2
votes

I am working on a binary classification problem and would like to perform the nested cross validation to assess the classification error. The reason why I'm doing the nested CV is due to the small sample size (N_0 = 20, N_1 = 10), where N_0, N_1 are the numbers of instances in 0 and 1 classes respectively.

My code is quite simple:

>> pipe_logistic = Pipeline([('scl', StandardScaler()),('clf', LogisticRegression(penalty='l1'))])
>> parameters = {'clf__C': logspace(-4,1,50)}
>> grid_search = GridSearchCV(estimator=pipe_logistic, param_grid=parameters, verbose=1, scoring='f1', cv=5)
>> cross_val_score(grid_search, X, y, cv=5)

So far, so good.

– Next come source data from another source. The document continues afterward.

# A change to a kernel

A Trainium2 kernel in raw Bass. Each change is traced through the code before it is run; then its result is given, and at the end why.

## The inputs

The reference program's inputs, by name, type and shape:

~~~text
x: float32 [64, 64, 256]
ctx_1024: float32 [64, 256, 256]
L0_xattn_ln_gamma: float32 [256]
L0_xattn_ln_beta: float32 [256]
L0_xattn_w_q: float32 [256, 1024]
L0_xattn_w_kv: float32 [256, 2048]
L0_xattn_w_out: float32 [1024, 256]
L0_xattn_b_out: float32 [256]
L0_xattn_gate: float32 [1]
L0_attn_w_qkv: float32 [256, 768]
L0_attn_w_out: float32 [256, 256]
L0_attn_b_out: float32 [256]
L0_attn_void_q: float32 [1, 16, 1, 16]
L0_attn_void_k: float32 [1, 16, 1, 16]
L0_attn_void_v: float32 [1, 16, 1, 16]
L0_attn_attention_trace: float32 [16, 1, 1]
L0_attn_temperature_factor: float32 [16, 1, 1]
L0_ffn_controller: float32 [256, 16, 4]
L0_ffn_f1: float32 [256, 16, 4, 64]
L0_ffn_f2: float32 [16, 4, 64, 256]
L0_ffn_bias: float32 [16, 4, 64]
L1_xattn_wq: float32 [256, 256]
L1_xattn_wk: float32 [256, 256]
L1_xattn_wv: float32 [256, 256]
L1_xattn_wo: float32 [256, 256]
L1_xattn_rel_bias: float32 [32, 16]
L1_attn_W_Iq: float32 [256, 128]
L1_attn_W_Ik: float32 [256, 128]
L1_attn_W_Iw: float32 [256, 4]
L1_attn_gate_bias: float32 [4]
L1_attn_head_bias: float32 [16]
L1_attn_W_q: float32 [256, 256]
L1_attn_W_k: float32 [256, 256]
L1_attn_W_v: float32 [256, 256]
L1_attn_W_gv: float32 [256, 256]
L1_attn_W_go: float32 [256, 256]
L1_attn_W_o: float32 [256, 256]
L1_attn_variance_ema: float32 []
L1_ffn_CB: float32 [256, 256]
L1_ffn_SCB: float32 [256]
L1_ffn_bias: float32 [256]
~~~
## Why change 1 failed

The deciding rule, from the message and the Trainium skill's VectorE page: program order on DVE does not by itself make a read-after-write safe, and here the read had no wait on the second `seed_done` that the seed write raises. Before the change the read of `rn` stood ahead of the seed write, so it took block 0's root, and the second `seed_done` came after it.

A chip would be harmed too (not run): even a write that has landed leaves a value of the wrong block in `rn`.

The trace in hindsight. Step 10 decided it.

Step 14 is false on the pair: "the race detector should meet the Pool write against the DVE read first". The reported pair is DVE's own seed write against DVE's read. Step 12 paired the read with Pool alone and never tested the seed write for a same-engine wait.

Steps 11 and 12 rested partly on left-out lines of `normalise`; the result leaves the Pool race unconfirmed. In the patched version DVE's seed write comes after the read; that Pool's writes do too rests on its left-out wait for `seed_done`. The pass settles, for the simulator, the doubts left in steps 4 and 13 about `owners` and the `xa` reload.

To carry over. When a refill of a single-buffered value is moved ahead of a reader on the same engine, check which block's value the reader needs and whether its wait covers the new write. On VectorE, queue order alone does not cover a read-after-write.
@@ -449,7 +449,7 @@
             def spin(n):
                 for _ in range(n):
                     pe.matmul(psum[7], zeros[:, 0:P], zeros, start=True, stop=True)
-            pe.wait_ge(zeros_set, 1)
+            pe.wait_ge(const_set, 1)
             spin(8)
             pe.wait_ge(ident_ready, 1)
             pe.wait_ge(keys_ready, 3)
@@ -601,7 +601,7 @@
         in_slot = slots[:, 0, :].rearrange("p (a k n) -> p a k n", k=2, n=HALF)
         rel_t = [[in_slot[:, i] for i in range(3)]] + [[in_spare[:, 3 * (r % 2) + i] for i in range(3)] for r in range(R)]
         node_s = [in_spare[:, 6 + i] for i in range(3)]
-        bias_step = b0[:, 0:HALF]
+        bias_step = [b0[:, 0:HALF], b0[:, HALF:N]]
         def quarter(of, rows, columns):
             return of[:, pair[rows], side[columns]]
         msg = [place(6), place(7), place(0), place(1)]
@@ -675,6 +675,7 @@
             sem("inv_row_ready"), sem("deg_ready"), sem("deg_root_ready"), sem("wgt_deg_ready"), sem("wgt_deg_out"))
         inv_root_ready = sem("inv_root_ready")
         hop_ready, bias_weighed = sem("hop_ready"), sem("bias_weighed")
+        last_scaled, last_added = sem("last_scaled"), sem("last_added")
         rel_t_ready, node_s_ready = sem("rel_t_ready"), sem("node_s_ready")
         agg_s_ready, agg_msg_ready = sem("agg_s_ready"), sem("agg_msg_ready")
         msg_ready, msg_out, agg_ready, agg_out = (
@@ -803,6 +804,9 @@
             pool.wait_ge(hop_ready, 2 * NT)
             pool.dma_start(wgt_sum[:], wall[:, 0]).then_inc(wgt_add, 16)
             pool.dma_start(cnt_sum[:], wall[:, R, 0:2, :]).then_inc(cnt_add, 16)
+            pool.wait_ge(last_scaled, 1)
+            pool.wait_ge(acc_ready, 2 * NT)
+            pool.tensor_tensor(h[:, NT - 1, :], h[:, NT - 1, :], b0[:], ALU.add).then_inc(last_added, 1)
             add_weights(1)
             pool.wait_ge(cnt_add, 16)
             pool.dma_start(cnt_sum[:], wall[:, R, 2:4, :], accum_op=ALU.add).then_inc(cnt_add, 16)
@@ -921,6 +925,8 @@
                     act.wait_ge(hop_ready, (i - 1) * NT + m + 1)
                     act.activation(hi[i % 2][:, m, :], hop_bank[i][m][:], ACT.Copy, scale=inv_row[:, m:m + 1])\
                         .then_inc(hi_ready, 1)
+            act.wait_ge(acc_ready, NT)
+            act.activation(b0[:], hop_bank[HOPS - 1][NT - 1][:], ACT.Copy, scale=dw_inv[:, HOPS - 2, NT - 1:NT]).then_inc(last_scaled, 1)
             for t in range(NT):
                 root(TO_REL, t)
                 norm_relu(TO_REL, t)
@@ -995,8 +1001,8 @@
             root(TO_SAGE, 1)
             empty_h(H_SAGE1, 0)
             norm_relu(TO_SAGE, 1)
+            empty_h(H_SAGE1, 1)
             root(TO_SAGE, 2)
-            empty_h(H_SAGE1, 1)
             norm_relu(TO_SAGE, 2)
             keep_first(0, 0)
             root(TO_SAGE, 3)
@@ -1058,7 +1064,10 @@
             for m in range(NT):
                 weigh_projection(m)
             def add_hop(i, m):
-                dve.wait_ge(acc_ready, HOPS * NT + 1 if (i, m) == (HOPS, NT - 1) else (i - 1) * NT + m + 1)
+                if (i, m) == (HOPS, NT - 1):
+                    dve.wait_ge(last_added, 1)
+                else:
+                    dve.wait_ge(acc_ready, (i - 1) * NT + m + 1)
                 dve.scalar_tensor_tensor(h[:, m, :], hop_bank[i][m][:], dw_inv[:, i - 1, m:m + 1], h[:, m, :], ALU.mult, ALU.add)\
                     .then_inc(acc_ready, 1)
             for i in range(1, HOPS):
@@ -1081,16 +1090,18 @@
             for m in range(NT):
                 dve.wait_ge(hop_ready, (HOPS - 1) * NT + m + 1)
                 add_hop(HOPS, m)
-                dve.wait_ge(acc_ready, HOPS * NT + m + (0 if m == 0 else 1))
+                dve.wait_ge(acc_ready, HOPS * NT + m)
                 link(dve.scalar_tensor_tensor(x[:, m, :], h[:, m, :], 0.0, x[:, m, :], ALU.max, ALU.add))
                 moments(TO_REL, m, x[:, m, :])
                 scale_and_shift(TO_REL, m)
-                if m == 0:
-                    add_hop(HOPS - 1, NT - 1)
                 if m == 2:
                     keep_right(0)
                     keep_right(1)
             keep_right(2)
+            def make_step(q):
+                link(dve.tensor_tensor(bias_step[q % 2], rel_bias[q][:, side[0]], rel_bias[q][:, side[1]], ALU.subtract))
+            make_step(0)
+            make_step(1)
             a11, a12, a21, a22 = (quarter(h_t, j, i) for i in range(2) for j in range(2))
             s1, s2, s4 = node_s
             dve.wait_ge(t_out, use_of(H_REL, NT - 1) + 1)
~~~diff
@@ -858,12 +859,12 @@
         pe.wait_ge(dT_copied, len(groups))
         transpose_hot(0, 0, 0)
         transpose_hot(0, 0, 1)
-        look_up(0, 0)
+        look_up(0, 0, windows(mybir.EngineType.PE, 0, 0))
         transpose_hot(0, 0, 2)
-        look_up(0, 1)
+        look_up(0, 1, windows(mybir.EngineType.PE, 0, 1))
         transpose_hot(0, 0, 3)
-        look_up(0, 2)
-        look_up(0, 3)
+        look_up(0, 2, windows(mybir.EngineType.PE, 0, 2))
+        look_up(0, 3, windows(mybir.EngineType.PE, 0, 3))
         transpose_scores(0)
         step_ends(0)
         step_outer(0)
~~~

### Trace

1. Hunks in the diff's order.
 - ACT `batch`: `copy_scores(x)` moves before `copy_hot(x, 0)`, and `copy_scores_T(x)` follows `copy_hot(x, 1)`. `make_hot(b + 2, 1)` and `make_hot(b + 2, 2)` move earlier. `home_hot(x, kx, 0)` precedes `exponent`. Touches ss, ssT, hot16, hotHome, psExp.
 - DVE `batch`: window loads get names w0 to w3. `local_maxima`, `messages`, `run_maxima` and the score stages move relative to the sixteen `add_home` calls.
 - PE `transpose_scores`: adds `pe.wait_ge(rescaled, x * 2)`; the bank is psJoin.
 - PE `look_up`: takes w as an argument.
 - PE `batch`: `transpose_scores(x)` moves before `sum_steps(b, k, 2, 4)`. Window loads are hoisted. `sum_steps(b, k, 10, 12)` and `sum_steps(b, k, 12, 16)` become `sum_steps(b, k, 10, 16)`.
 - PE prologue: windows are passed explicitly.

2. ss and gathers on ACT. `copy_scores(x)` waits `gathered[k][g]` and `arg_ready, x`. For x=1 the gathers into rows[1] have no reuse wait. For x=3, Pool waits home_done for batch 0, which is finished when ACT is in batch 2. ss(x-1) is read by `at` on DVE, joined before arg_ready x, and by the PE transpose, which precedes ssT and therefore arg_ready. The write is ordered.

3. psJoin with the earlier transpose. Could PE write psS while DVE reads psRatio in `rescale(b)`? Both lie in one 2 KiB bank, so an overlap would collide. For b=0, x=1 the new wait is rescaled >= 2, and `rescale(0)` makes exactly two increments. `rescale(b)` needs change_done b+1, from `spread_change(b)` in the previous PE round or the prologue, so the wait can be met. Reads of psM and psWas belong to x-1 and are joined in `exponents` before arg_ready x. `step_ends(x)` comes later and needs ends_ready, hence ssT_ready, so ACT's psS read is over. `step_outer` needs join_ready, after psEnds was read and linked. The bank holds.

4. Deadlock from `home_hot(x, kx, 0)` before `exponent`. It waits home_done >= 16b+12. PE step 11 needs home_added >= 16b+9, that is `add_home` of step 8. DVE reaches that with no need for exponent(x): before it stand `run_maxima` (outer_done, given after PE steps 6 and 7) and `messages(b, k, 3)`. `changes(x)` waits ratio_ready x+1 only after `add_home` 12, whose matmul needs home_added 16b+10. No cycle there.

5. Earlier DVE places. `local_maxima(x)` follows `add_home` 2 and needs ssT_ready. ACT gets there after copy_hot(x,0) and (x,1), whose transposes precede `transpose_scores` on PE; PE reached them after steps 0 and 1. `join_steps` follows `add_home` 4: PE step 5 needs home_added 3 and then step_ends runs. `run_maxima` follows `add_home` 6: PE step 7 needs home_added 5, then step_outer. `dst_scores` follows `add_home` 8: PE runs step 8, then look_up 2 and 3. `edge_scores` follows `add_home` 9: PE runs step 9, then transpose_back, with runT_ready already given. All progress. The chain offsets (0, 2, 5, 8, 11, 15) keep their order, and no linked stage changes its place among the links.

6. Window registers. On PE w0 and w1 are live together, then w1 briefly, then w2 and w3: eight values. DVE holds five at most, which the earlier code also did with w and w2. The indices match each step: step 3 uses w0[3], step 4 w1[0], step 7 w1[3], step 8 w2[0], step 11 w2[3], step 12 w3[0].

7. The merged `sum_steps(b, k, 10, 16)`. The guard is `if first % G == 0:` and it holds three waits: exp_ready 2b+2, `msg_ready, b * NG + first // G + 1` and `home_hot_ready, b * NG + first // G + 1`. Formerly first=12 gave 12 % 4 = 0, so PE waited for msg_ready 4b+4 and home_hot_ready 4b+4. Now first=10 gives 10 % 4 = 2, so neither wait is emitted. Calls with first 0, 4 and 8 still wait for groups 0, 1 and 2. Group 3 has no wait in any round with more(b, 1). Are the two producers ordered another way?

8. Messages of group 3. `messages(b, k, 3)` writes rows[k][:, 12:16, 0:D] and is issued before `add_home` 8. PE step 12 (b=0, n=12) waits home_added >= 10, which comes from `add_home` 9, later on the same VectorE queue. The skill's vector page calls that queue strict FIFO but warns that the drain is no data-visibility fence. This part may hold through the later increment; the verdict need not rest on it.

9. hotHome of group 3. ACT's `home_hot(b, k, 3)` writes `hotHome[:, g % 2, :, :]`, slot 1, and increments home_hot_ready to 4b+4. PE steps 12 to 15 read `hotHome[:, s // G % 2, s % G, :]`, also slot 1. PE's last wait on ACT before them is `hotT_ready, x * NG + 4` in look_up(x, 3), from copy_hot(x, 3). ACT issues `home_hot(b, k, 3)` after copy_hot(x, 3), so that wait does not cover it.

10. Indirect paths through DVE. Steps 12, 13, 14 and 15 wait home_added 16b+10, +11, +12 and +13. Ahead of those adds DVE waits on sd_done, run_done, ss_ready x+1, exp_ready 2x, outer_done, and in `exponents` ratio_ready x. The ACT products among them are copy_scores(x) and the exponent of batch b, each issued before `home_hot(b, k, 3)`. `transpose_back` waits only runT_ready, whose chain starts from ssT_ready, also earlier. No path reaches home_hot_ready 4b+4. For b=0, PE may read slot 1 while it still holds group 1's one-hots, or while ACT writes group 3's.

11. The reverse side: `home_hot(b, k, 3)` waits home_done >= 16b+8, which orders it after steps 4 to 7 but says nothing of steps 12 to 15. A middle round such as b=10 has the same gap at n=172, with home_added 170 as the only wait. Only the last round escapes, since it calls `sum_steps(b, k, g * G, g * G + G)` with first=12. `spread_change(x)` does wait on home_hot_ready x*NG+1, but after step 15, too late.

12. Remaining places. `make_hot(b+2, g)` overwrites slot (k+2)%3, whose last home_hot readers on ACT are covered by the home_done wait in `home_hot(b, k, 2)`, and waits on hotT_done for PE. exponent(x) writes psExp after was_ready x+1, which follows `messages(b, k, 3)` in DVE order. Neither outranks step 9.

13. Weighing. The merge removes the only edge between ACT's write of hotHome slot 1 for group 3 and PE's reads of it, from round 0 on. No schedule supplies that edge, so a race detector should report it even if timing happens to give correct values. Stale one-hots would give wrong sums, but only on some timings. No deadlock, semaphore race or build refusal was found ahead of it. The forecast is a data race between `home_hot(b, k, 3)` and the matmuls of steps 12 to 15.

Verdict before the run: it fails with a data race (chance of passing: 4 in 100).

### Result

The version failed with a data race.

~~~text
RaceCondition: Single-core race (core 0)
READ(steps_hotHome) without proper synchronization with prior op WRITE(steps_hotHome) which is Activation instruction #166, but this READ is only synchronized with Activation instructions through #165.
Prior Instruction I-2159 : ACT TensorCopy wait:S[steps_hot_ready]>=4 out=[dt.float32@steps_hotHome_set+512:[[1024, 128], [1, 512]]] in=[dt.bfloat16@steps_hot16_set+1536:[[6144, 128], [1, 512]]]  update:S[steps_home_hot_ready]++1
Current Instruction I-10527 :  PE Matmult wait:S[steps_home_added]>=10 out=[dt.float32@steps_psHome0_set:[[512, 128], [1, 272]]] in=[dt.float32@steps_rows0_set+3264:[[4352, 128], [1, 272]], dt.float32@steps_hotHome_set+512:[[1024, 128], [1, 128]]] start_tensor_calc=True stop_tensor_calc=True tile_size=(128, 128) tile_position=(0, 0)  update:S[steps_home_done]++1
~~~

If I want to change the CV scheme (from random splitting to StratifiedShuffleSplit in both, outer and inner CV loops, I face the problem: how can I pass the class vector y, as it is required by the StratifiedShuffleSplit function?

Naively:

>> grid_search = GridSearchCV(estimator=pipe_logistic, param_grid=parameters, verbose=1, scoring='f1', cv=StratifiedShuffleSplit(y_inner_loop, 5, test_size=0.5, random_state=0))
>> cross_val_score(grid_search, X, y, cv=StratifiedShuffleSplit(y, 5, test_size=0.5, random_state=0))

So, the problem is how to specify the y_inner_loop ?

** My data set is slightly imbalanced (20/10) and I would like to keep this splitting ratio for training and assessing the model.

1
Somewhat off topic, but @arnold-klein , I'm struggling to understand how this implements nested CV -- could you give me any pointers to understand this code? - ScottEdwards2000
@ScottEdwards2000, please see my answer for a complete code snippet. The nested CV has two stages: the outer loop and the inner one. The outer loop (in my case it is 'sss_outer'), splits your entire data set into 5 chunks (BTW, not necessarily you should use 'StratifiedShuffleSplit'), then the inner loop splits EACH chunk into 3 chunks, which it iterates as training and test sets (as usual CV does). The nested CV in my code is implemented in a single line: '>> cross_val_score(grid_search, X, y, cv=sss_outer)', it evaluates our model 5 times (as sss_outer ~ 5). - Arnold Klein
the hyper parameter C (inverse regularization strength) is tuned on the inner cross validation, which is defined through the 'sss_inner' and passed as a parameter in 'grid_search' function: '' >> grid_search = GridSearchCV(estimator=pipe_logistic, param_grid=parameters, verbose=1, scoring='f1', cv=sss_inner)'' So, effectively, ''cross_val_score" evaluates 5 times (5 surrogated models) models which are tuned on the inner CV loop in ''grid_search''. - Arnold Klein
In addition, I would highly recommend to read the book of Sebastian Raschka on Machine Learning with Python - Arnold Klein
@ArnoldKlein In your first comment - "splits your entire data set into 5 chunks (BTW, not necessarily you should use 'StratifiedShuffleSplit'), then the inner loop splits EACH chunk into 3 chunks, which it iterates as training and test sets (as usual CV does)" I think you meant not EACH chunk but the dividing the remaining 4 chunk of the outer loop into 3 chunks in the inner loop? At least, that's how I think nested cv works. - nafizh

1 Answers

3
votes

So far, I resolved this problem which might be of interested to some novices to ML. In the newest version of the scikit-learn 0.18, cross validated metrics have moved to sklearn.model_selection module and have changed (slightly) their API. Making long story short:

>> from sklearn.model_selection     import StratifiedShuffleSplit
>> sss_outer = StratifiedShuffleSplit(n_splits=5, test_size=0.4, random_state=15)
>> sss_inner = StratifiedShuffleSplit(n_splits=3, test_size=0.2, random_state=16)
>> pipe_logistic = Pipeline([('scl', StandardScaler()),('clf', LogisticRegression(penalty='l1'))])
>> parameters = {'clf__C': logspace(-4,1,50)}
>> grid_search = GridSearchCV(estimator=pipe_logistic, param_grid=parameters, verbose=1, scoring='f1', cv=sss_inner)
>> cross_val_score(grid_search, X, y, cv=sss_outer)

UPD in the newest version, we do not need to specify explicitly the target vector ("y", which was my problem initially), but rather only the number of desired splits.